E se os factos se confirmarem, em nada a presumível culpada tem como atenuante o facto de ter perdido um filho portador de uma desta doenças, como já li em zapping de rede social, muito pelo contrário, os gestos repetidos de boa samaritana são de uma hipocrisia gritante, e a sua agradável fisionomia não é fruto de um sorriso tranquilo nos lábios de quem faz os outros felizes, mas sim o resultado de idas ao cabeleireiro, a spas, e de viagens de lazer à custa de dinheiros públicos: verdadeira loba em pele de cordeira.
Que a ovelha negra seja exemplarmente punida se culpada, penso estarmos todos de acordo neste ponto.
Outros geram opiniões divergentes.
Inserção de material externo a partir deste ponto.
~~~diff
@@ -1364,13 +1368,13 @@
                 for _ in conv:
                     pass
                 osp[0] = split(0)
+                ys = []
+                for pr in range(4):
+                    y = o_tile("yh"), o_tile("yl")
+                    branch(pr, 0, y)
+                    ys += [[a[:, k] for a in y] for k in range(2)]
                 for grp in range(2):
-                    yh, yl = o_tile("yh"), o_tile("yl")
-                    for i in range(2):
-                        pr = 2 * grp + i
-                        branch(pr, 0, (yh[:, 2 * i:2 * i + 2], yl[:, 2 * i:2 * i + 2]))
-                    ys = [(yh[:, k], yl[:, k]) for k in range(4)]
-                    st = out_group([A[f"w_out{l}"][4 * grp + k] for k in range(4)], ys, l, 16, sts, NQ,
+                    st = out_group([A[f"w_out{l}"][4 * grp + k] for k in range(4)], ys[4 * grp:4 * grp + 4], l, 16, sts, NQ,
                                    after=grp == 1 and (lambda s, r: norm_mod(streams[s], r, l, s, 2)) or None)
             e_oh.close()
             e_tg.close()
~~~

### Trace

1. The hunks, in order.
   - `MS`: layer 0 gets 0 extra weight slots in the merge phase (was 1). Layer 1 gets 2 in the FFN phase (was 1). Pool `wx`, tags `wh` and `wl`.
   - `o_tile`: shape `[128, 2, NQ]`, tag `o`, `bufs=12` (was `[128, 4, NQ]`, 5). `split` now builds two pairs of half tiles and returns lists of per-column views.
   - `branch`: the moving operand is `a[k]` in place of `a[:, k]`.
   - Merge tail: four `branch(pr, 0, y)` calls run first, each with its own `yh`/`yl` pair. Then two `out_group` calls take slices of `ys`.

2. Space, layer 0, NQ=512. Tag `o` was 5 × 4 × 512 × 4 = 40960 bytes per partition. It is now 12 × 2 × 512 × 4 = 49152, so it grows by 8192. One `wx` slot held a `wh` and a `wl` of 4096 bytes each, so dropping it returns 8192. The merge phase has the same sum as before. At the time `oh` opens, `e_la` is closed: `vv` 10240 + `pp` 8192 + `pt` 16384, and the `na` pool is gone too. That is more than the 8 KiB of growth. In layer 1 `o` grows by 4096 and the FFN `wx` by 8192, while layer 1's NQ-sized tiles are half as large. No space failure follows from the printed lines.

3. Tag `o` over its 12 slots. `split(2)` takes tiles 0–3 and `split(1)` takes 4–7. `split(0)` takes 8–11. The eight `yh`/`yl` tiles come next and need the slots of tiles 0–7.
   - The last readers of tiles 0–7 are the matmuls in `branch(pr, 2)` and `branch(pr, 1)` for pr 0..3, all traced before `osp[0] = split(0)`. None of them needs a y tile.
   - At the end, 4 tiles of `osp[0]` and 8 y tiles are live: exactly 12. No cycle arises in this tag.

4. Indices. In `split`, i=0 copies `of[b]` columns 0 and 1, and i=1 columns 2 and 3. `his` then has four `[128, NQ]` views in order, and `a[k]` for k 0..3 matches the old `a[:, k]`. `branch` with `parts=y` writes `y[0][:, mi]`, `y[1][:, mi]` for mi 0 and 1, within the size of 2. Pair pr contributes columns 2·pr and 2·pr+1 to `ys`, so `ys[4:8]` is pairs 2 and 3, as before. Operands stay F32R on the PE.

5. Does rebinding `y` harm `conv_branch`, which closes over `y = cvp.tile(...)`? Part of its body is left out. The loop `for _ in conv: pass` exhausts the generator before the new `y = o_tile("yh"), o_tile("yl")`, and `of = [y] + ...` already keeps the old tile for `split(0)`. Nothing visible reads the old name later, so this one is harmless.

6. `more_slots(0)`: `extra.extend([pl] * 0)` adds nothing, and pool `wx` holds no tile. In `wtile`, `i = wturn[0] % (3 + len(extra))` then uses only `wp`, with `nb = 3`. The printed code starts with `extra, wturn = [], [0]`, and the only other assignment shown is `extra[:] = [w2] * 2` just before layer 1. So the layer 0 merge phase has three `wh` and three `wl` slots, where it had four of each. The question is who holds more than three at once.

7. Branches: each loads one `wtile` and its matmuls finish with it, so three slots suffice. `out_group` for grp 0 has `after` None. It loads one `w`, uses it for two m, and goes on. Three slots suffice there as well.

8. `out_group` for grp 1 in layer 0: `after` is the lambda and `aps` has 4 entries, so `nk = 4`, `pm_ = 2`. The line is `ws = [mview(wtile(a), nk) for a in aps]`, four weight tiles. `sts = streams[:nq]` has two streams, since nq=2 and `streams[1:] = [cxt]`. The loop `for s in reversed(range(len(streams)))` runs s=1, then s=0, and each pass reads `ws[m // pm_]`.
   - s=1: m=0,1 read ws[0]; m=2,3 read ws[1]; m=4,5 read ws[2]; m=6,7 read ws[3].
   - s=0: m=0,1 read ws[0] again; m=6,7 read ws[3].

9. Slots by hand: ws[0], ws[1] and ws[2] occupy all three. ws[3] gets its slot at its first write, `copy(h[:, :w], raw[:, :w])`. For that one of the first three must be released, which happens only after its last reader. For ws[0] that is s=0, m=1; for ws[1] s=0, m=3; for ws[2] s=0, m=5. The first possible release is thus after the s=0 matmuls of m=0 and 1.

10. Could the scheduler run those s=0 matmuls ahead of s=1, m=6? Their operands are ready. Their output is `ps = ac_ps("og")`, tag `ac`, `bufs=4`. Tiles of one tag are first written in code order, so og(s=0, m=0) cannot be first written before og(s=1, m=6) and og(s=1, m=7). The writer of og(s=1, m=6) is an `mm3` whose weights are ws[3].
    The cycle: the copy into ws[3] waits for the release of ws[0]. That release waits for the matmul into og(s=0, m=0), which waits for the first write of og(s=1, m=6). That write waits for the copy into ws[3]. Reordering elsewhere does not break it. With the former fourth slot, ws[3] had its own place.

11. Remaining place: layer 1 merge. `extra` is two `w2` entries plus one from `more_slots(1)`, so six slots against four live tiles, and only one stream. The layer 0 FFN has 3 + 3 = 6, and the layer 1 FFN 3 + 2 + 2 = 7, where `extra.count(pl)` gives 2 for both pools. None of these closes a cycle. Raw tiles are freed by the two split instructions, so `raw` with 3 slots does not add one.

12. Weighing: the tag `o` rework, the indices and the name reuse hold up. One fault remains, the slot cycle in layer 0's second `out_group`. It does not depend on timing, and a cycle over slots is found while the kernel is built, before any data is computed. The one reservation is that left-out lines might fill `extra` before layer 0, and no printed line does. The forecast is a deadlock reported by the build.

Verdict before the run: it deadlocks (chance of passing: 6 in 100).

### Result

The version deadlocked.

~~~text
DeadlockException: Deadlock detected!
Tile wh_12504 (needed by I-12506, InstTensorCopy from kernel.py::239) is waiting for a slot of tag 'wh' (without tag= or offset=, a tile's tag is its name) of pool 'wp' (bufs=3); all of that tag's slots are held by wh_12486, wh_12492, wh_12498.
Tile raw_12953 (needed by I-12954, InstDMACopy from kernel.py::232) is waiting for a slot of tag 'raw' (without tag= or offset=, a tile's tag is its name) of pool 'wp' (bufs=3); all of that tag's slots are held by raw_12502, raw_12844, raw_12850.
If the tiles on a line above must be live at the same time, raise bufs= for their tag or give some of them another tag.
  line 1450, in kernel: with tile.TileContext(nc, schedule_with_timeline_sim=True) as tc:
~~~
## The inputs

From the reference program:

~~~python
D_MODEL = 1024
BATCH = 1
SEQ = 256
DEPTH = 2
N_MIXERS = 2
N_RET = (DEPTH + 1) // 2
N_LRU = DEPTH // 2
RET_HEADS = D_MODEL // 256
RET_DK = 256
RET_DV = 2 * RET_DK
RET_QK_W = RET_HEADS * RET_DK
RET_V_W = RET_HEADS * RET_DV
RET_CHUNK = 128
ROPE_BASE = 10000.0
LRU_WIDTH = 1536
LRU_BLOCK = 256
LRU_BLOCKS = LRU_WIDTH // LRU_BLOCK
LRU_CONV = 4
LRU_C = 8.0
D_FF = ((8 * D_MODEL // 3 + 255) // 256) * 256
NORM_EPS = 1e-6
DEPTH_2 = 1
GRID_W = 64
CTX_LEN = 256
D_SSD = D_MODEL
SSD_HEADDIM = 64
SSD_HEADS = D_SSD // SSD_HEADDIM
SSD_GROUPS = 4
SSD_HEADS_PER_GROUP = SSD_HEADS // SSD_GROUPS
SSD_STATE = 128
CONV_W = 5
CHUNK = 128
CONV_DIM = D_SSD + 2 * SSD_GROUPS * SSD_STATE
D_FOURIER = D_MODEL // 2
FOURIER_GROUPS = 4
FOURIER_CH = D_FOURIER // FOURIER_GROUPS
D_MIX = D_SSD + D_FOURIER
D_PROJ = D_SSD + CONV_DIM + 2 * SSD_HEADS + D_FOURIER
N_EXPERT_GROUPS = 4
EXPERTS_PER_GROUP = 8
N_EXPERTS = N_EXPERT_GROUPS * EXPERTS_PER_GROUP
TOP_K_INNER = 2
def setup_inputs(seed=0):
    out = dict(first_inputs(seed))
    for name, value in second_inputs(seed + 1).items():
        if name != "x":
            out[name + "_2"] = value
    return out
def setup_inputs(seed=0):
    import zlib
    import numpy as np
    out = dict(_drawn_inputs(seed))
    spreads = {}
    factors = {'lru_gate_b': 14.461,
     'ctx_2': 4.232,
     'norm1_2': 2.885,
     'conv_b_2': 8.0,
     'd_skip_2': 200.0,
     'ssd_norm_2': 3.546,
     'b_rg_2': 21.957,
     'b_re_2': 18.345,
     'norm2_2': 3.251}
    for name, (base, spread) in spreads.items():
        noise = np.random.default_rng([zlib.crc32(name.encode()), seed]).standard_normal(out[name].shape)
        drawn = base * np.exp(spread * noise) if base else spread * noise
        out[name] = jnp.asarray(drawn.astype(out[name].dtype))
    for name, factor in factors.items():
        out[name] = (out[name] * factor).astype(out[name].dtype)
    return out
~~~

Como as cerejas cujos cachos surgem presos uns aos outros, as ideias saltam das mentes intermitentemente anestesiadas, e mesmo que com sentidos contrários levam à salutar discussão de temas que se não fossem os escândalos sensacionalistas não seriam tema de jornais nem alvo de audiência televisiva.
Quando devidamente desencobertos (felizmente o jornalismo de serviço público ainda está bem vivo), o debate viral que suscitam deve ser uma já nela de oportunidade para melhorarmos como sociedade.
Porque o raro sorriso de uma criança com uma doença rara vale ouro.
De evitar a fácil conotação política no mau sentido do termo, a de linchar em praça pública todas as instituições de solidariedade social porque «são geridas por privados», a de associar a cor do partido à eventual criminosa.
Os que usufruiriam dos fundos da Associação já foram penalizados q.b., inocentes crianças e suas famílias, que todos os dias acordam sem saberem o que são manhãs, tardes e noites de verdadeira despreocupação pelo bom estado de saúde, tido como garantia por muitos de nós, e para o qual não existe mérito nem estatuto social ou económico: é uma questão de sorte ou de azar, e muda numa esquina instantânea do tempo.
E por isso mesmo, e para evitar que esta e tantas outras Associações sejam marginalizadas, encaradas como «forma de reunir um grupinho de tias à hora do chá para brincarem à caridade», destruindo o espírito de solidariedade generosa que costuma despertar na quadra natalícia, esta triste provável realidade deve servir para acordarmos de vez em quando para as vidas dos outros, os que sofrem de doenças graves, raras ou não, os que encarariam a vida como um beco sem saída, se não fosse a boa vontade de uns poucos seres humanos cuja bondade e espírito altruísta não têm preço, mesmo que a sua fisionomia não seja tão agradável por não gastarem o que não é seu a retocarem o aspeto.
E em vez de decidirmos sumária e rapidamente, como bons treinadores de bancada que todos pensamos ser, que essas Instituições deveriam ser extintas, que o que contribuímos para os impostos deveria ser gerido pelo Estado, enquanto a utopia não se tornar realidade, poderíamos dar um pouco do nosso tempo como voluntários por essas nobre causas, ou uma ínfima parte do nosso orçamento para que as vidas difíceis dessas crianças sejam mais felizes. Porque independentemente da forma como vão receber ajuda, elas merecem…
…E o raro sorriso de uma criança com doença rara vale ouro.